11-5 Happy Halloween!

I was helping it to find its higher calling

I have been growing pumpkins in my yard for the last few months.  Mostly, I am happy to eat them.  I don’t get a lot of food these days so the pumpkins are great for both variety and bulk.  Occasionally, I do something fancy like make pumpkin bread or attempt pumpkin pie, but mostly I make pumpkin soup or just slather pieces in coconut milk and eat them.  There was one pumpkin in the patch that appeared exceptional.  It was bigger than the rest and turned a brighter orange.  I knew it had a higher calling in life. 

Halloween is not celebrated here.  I think there was an extra church service for All Saints Day, but I’m not quite sure.  I don’t get told about these things, which was fine by me, I didn’t really want to go to extra church.  On the other hand, I was unwilling to let Halloween pass unremarked.
I invited over the other volunteers and had a Halloween party, island style.  My giant pumpkin found its higher calling in the form of a smiling jack-o-lantern while we snacked on popcorn, roasted pumpkin seeds and tea biscuits covered in frosting.  If we’d had hot cider it would have been perfect. 

We drew a crowed.  For once, I didn’t mind.

When the English volunteers from Melsisi showed up, we added four green popo (papayas) to the jack-o-lantern line.  They had a mask of Prince Phillip, which was passed around for the evening so we could all get dressed up.

I put the jack-o-lanterns out at dusk.  As I was lighting the first one (the pumpkin, of course), a few people took note.  By the time I had the last one lit, we had a crowd of close to fifteen people standing outside my house staring.  The crowd didn’t go away, either.  The women got bored first and wandered off after about 20 minutes.  The kids followed ten minutes after that but some of the youngfala men stayed and storied for over two hours.  I guess it was a good hang out, I don’t know, I had to go cook dinner.
Sarah and Melvin cleaning the pumpkin guts

The best part was how word spread through the villages.  Someone from Lalbateis must have been up in the nakamal when I lit them because all through the evening, men from Lalbateis were being led down by my neighbor, Mesisio, and shown the jack-o-lanterns.  The explanation in language seemed to consist of “they’ll chase away bad things, see?  It’s a face, a hat for a witch, a flying fox (giant bat), a spider and a pusscat.”  Then they’d stare for awhile and eventually go back up to the nakamal for another shell.

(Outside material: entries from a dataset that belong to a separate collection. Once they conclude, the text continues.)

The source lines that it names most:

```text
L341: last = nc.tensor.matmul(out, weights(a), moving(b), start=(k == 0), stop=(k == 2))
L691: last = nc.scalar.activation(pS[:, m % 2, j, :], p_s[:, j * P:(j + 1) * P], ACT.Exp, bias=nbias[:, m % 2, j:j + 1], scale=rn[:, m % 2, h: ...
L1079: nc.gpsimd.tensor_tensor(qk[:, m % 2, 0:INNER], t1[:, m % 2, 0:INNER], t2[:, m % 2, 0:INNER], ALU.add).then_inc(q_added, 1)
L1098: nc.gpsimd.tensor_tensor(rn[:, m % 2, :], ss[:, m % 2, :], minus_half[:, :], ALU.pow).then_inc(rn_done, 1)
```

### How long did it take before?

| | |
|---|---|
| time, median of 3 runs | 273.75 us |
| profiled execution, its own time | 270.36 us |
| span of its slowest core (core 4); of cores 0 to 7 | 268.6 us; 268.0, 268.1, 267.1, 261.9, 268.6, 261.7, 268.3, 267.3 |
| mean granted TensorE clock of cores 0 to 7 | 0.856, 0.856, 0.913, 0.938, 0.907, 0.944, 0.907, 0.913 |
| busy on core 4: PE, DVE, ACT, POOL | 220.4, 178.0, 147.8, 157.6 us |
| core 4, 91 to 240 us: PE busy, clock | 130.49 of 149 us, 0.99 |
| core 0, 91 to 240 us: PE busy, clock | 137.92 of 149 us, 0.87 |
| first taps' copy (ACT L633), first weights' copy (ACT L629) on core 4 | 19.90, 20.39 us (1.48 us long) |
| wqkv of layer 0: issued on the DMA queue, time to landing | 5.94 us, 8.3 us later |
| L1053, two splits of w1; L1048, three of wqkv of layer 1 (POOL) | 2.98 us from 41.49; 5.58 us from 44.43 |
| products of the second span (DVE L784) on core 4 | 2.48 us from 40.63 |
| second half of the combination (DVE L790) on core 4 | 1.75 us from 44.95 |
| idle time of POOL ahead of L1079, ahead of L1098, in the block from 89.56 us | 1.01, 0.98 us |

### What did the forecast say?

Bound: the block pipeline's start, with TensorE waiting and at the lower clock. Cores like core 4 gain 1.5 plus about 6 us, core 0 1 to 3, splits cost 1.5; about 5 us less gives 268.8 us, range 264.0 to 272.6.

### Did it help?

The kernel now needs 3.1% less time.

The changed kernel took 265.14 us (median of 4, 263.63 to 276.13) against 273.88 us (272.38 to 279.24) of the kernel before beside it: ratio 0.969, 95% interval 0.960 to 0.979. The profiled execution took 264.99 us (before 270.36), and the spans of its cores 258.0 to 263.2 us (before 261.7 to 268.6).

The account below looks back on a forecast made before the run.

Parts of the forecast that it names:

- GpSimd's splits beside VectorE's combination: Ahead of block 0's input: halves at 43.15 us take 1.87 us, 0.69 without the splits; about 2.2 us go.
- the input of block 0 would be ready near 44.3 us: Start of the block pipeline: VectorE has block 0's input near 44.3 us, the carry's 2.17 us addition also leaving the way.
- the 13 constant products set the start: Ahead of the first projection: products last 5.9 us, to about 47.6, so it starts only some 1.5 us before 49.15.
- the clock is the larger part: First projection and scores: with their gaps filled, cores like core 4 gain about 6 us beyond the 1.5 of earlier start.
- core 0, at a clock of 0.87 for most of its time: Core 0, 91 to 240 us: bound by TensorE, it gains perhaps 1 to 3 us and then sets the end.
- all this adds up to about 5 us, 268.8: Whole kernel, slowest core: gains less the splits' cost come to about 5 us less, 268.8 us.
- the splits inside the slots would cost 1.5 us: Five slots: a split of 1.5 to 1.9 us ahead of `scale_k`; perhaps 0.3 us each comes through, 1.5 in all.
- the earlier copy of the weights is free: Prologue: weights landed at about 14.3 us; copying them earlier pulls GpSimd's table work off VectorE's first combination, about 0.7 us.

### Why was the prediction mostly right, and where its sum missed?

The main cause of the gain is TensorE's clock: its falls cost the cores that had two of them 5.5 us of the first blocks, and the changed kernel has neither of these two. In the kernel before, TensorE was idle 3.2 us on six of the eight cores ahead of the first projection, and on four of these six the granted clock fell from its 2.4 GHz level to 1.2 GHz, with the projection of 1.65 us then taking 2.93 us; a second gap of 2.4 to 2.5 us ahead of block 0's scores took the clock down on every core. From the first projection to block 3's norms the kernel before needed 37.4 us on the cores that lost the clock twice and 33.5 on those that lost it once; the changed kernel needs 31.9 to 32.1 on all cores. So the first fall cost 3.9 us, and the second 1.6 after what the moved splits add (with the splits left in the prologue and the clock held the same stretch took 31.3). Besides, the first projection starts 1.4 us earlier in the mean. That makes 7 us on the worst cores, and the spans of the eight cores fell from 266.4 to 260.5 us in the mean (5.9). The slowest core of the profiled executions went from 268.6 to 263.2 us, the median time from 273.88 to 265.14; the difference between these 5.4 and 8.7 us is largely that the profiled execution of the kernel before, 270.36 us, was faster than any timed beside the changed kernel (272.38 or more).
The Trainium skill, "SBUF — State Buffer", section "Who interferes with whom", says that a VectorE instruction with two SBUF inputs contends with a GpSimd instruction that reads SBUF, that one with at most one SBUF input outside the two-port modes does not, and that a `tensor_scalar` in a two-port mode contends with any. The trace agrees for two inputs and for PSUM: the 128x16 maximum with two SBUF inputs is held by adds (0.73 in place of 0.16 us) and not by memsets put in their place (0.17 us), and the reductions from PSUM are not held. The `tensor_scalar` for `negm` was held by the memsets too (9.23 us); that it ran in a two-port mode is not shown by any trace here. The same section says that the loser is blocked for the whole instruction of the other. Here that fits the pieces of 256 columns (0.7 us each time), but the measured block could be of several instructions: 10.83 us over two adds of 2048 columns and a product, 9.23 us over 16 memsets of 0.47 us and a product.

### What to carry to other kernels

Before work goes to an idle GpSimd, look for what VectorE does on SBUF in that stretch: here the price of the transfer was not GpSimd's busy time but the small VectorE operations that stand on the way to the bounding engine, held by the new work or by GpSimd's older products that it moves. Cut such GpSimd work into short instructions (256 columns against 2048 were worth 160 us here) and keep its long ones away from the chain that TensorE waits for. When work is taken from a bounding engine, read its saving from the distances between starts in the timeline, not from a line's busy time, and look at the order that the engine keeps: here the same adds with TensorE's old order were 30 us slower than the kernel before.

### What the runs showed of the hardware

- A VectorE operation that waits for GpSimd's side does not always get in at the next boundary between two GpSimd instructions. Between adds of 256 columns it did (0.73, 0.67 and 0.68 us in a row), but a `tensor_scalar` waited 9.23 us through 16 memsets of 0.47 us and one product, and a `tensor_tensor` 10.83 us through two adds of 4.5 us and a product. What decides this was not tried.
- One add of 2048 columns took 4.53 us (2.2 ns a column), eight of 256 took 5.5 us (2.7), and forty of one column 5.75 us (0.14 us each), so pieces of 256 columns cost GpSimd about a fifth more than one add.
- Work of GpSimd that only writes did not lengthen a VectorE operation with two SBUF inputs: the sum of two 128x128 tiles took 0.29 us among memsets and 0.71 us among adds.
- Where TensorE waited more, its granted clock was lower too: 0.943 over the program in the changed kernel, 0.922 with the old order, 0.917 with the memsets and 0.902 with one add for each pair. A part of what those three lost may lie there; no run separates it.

We had many visitors, they brought costumes.  Or at least costume.
To top off the evening, we had exactly one trick-or-treater.  During their English class, the Melsisi volunteers had talked about the tradition of trick-or-treating.  I guess they explained it as “You come and say trick-or-treat and we give you something nice,” except the give part got confused.  Our trick-or-treater brought us a ripe mango apiece.  I gave her a handful of candy, so I think we all felt like winners in that situation.
It’s supposed to be a cultural exchange, right?  Well, I think Vansemakul just got introduced to a bit of American culture.  Even better, I got to carve a pumpkin.
Higher. Calling.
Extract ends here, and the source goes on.